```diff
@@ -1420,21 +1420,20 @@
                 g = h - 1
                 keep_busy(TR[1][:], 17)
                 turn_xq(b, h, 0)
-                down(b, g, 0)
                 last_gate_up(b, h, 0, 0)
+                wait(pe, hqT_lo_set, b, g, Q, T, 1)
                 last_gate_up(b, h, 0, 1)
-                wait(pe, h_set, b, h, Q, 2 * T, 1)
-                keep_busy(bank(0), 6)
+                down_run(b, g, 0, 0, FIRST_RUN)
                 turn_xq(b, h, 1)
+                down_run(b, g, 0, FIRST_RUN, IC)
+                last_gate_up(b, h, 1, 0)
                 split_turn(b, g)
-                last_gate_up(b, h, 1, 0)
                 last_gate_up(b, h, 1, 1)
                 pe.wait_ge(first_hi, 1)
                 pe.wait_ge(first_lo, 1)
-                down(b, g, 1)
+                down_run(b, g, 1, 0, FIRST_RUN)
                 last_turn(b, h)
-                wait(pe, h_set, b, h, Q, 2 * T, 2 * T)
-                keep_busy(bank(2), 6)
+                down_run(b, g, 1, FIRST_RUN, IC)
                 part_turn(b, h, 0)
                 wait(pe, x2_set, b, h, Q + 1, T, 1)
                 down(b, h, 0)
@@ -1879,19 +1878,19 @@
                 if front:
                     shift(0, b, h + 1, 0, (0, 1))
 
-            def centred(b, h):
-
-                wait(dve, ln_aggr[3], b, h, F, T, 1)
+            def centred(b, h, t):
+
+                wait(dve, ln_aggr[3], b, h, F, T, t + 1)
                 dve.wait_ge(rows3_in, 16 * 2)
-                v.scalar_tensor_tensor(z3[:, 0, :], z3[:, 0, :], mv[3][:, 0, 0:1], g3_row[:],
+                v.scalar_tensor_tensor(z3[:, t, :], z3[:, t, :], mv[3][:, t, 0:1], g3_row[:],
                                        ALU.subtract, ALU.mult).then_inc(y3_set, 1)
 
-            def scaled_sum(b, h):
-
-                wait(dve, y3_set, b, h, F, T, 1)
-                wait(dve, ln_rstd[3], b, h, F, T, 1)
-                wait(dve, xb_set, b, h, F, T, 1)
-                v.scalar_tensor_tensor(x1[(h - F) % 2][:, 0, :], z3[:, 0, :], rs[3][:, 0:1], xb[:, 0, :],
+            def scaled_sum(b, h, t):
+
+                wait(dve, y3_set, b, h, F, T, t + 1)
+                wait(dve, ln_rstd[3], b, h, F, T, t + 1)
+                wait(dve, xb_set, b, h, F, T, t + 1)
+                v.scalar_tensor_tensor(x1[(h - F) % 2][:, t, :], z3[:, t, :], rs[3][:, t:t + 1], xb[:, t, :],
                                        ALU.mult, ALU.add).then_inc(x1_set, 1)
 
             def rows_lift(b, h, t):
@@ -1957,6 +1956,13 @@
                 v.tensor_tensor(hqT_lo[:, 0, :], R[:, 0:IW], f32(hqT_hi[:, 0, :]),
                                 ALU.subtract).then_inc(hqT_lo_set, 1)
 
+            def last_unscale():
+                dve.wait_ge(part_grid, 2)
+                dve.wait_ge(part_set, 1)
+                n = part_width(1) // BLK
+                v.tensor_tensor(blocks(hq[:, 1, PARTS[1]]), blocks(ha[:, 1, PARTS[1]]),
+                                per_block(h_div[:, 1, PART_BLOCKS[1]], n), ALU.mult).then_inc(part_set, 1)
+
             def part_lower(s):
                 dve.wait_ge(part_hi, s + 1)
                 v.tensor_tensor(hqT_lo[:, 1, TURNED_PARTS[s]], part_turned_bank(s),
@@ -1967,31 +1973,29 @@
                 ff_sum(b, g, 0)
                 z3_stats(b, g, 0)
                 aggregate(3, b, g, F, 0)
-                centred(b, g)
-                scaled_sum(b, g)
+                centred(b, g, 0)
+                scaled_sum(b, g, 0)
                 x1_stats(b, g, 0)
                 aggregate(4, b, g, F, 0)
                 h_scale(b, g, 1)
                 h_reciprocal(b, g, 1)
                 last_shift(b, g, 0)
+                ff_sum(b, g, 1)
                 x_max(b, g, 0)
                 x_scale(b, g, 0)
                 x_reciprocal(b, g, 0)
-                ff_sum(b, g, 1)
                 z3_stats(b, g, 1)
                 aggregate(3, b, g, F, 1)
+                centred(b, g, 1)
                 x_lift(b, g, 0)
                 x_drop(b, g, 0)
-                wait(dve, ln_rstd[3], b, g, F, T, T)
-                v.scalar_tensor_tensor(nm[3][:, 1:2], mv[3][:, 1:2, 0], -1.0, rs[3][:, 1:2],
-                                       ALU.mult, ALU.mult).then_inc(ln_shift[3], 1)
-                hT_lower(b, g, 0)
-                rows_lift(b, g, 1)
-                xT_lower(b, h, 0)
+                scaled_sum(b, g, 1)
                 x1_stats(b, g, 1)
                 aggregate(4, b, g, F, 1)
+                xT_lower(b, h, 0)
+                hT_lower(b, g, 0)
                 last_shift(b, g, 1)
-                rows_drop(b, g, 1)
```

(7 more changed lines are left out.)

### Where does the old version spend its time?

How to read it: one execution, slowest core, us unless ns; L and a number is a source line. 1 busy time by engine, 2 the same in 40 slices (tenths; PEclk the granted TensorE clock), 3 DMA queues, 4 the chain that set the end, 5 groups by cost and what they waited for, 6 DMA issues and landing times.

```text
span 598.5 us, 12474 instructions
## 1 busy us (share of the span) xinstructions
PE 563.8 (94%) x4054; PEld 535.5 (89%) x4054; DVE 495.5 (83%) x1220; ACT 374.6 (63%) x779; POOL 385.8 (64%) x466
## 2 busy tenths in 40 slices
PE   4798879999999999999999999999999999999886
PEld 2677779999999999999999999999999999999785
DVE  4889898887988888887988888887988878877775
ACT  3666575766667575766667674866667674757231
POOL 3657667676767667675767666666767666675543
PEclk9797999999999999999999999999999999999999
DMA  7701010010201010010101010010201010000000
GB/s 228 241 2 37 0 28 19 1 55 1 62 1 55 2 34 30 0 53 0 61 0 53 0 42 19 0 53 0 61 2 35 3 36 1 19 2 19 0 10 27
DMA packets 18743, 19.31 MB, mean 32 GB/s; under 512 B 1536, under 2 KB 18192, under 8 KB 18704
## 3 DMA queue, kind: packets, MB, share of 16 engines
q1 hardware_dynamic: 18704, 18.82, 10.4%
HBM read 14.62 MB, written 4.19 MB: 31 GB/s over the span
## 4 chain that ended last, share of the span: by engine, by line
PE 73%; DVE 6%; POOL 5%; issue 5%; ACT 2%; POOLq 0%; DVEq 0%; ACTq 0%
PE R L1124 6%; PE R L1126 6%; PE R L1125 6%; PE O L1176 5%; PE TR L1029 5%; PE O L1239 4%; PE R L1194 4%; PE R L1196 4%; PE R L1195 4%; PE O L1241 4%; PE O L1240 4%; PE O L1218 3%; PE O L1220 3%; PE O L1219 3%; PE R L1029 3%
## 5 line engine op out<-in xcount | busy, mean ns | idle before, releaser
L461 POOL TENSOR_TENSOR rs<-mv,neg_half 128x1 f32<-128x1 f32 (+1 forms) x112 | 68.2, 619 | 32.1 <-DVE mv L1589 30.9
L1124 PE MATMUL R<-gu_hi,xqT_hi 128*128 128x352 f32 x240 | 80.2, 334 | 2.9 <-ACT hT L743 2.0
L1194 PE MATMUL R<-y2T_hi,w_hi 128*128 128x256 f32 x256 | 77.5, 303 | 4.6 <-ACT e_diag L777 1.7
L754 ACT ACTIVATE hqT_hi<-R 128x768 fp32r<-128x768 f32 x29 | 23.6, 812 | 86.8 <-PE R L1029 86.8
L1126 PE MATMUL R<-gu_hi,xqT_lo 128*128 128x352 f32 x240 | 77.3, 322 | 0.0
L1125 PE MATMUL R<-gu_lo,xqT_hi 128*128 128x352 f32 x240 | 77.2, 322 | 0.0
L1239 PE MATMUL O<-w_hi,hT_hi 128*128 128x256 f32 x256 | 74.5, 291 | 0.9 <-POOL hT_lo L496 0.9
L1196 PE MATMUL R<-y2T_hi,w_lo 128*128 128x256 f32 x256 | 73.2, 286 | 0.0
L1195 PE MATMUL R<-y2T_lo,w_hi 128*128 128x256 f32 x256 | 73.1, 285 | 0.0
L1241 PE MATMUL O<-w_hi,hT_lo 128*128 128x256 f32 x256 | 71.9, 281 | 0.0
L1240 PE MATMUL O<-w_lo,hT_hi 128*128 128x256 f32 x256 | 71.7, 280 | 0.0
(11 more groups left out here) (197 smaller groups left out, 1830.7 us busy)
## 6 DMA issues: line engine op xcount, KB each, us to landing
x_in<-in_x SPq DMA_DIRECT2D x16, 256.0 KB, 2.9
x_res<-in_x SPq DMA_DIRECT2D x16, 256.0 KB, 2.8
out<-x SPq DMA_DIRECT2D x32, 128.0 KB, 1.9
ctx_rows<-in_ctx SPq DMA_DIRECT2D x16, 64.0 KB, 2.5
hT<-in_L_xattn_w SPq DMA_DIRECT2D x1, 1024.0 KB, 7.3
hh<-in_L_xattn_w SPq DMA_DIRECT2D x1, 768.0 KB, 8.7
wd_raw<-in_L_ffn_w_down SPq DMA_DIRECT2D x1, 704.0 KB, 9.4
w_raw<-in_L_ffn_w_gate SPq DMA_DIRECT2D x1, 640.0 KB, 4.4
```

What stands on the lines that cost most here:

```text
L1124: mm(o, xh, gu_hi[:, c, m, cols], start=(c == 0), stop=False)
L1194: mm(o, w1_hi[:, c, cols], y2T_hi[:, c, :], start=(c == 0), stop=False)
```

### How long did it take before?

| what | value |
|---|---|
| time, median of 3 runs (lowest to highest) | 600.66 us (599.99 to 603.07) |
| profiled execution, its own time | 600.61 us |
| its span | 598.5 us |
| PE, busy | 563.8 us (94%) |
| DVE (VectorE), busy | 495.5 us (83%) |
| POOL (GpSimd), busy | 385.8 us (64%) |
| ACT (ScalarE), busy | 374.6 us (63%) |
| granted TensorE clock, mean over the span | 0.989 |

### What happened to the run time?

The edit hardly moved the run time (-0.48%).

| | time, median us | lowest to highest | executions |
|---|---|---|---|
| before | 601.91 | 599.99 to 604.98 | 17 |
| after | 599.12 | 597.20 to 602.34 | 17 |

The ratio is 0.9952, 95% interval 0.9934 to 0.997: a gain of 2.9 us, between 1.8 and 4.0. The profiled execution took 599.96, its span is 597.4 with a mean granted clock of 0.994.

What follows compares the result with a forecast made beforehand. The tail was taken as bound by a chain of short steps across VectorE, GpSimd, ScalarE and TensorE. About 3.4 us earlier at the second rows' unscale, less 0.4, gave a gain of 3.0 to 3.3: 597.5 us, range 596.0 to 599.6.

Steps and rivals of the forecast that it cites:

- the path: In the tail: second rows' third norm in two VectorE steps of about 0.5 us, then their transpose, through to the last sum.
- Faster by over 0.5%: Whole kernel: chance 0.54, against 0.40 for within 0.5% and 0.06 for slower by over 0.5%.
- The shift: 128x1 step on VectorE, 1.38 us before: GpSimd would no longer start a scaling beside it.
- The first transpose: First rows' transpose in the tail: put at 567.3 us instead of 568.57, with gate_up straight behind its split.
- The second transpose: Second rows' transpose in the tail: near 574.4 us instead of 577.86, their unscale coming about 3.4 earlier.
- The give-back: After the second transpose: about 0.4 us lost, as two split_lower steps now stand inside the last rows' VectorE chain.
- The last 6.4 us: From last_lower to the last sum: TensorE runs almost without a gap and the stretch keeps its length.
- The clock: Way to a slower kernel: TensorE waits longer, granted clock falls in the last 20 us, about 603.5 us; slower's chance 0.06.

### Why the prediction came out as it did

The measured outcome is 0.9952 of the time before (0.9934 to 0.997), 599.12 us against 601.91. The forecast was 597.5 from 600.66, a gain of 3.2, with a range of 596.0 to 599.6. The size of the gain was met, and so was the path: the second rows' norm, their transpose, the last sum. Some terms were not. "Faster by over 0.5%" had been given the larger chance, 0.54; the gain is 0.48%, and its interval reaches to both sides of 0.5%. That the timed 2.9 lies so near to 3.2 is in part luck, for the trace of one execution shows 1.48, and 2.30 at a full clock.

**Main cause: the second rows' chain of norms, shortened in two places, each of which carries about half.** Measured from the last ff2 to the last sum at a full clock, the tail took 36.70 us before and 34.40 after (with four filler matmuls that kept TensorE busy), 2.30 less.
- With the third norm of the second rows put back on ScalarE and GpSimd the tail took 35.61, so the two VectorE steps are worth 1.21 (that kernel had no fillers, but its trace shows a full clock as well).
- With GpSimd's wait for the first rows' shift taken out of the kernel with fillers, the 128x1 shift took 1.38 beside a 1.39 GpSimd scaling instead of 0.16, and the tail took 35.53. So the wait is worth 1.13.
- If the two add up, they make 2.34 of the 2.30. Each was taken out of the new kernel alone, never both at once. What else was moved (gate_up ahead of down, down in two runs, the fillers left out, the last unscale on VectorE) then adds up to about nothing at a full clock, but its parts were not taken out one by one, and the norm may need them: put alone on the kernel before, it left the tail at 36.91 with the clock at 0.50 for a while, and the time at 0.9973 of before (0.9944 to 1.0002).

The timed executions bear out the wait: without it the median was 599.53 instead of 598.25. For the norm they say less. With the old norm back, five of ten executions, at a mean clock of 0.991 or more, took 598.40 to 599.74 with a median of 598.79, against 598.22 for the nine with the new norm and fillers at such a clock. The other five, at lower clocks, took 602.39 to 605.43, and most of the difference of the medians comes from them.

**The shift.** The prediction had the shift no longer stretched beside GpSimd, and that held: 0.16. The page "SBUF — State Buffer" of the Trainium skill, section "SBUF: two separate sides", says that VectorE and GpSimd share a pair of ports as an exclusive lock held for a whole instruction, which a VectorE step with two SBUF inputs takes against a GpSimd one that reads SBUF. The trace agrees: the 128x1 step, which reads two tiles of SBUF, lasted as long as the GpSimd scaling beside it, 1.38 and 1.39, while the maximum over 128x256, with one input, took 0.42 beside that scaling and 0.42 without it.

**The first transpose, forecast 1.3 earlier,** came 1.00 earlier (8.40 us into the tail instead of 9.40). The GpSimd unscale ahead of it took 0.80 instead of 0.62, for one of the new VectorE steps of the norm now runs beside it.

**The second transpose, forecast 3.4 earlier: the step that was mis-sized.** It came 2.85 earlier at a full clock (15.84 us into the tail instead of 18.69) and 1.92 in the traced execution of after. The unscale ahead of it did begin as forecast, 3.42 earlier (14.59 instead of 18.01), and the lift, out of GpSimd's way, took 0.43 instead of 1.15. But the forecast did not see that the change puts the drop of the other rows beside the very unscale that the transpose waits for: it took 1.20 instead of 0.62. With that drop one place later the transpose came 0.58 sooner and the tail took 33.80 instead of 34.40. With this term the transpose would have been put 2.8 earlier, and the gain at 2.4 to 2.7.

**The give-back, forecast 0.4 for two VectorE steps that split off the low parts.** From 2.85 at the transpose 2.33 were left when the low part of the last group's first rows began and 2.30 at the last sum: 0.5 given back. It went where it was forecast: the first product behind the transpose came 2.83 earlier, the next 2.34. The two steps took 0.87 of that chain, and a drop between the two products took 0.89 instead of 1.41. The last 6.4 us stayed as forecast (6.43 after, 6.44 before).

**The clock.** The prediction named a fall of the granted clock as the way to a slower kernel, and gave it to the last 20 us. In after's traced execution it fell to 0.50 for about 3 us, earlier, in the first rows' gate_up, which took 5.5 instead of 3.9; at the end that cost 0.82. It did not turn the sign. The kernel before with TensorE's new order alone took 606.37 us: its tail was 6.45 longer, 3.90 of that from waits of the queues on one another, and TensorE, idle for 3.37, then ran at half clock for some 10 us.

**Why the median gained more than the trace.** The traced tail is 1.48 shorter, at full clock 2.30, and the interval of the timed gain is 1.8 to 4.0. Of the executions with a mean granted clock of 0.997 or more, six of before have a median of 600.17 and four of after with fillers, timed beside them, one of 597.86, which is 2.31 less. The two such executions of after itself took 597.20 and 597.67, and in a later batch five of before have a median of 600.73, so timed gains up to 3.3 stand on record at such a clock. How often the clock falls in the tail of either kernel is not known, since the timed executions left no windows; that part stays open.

********************

Only the number is wanted: how many lines in the listing contain the word "behind"?

2